I ended up renting a rough shape but serviceable (thus far) Kia Picanto in blue for $900 total for the next three months.  That’s pretty cheap for an all inclusive car with unlimited kilometres (there is only so far to be driving on the island), insurance, taxes and everything.  We were pretty happy with that.

The car was out of gas when I got into it so I had to fill up on the way out of town.  I stopped at a BP but it was closed. This was a little scary, I don’t know enough of the area to be driving around looking for petrol stations on my first time driving in the country and my first time driving this kind of car (which, by the way, is insanely difficult to drive and literally painful because of the long throw clutch) and not knowing the area at all.  This could be very bad, very quickly.  Thankfully the next, and only other, BP station was open and I got the car fueled up.  Crete (and maybe all of Greece) is a “they pump it for you” country, unlike Spain.  You have to get used to this in every country.

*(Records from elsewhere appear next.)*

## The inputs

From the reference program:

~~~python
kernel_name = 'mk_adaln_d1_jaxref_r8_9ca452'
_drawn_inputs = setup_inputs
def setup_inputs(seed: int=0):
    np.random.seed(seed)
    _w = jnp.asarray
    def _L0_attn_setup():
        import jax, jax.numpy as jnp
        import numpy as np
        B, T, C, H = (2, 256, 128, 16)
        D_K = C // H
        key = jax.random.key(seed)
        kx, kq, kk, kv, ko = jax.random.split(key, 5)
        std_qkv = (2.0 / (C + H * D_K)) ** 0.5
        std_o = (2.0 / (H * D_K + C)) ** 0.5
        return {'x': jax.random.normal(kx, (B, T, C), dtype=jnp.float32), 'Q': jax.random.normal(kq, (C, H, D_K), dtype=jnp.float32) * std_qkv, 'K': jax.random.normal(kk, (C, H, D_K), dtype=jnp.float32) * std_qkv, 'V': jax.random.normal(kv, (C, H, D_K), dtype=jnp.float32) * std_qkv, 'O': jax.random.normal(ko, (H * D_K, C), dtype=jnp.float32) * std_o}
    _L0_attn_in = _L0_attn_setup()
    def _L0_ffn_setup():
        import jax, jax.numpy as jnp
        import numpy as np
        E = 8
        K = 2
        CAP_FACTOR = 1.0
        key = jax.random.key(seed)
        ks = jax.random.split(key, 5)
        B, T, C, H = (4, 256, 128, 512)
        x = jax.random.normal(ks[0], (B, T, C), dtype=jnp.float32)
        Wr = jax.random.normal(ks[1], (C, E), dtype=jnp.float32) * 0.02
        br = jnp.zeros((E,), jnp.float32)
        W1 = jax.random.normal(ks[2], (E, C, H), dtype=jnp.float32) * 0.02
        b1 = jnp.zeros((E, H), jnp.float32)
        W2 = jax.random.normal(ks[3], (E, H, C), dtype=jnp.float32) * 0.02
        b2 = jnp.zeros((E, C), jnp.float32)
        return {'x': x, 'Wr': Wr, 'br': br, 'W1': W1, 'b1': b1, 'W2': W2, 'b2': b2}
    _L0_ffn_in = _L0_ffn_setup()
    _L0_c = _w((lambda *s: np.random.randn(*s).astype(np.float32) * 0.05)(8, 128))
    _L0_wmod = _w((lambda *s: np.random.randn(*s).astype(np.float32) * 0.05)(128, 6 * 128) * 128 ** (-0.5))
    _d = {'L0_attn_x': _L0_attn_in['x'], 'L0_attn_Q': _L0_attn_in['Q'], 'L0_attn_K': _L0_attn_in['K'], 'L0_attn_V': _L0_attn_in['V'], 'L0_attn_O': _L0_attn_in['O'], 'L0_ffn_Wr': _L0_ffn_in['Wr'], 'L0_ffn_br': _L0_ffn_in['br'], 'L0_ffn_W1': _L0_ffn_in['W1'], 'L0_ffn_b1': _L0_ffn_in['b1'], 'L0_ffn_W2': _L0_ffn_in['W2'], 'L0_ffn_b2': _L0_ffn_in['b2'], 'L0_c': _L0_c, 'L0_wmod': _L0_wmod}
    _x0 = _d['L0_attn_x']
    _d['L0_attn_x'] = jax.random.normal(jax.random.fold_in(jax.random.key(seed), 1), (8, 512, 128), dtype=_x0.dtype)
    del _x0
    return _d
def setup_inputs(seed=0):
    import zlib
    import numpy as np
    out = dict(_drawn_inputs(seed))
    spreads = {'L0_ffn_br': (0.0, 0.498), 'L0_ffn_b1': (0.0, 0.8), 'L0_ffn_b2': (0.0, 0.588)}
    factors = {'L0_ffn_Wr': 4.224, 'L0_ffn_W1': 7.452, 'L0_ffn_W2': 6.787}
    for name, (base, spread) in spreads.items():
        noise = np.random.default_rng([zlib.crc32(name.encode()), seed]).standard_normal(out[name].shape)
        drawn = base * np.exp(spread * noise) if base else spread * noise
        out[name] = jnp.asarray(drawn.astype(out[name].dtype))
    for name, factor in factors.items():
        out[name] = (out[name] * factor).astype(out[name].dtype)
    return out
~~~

The drive back home was quick and easy.  It was still raining but not hard.  It was nearly four when I got back to the house and parked by the church down the street.  I had meant to stop at the nearest of the larger markets on the way back but I did not see it and was nearly to the house at that point so just went home before going back out to find food.

Dominica and I tried walking down to the two markets in Prines and found both of them closed!  Uh oh.  Not good, we have no food.  I jumped in the car and drove through the next two towns and all of the markets were closed so I went all the way to the outskirts of Rethymno to go to the big German Lidl store there and… yes it too, was closed.  This is bad.

I texted Dominica that as I was heading to the Lidl that I had seen someone come out of the corner store and told her to run down there and see if they were open now.  So she dashed down there and I raced up to Violi Charaki where I had seen a high end bakery and pastry shop still open as I drove by.  Thankfully they were still open and I ran in and got two loaves of bread that looked amazing.  Dominica texted me that she had gotten into the corner store and needed me there right away as she had no money.  So I dashed out and up through Atsipopoulo to Prines and ran in to shop with Dominica.  I made great time.

We got to talk to the owners of the shop a little bit.  They asked about us as they had seen us two days in a row now and there are very few people in Prines.  We said that we were going to be living here, and just behind the market, for the next three months.  They were very excited and welcomed us as the new villagers.  The wife of the owner ran back and made us a plate of Christmas cookies and New Year’s Cake for us to take home, too!  Everyone here is so nice.  We are loving Greece for sure.

We went home with eighty Euros of groceries and are no longer in a panic.  We have enough food so that Dominica can do basic cooking, at the very least.  And we have a car and money now, as well.  Now we can relax.

I was starving by this point.  No food, whatsoever, for me today and a lot of walking done.  Liesl was awake but Luciana was not up yet!  The jet lag has really gotten her.

Dominica made tortellini for dinner and we had butter on some of the amazing bread that I had found.  After dinner we just relaxed.  I have a terrible sinus infection that has really caught up with me today and I am very under the weather.  All four of us bundled into the living room and we played video games all evening.  I finally got a chance to play a bit of Fallout 3.

Dominica reached out to the people from whom we are renting the house about the radiators that have not been working.  They walked us through how to use the radiators and kept telling us that we just needed to flip a switch and that no tools were needed and we could just not figure out how this could be.  Dominica even watched a lot of YouTube videos to try to figure this out but no luck.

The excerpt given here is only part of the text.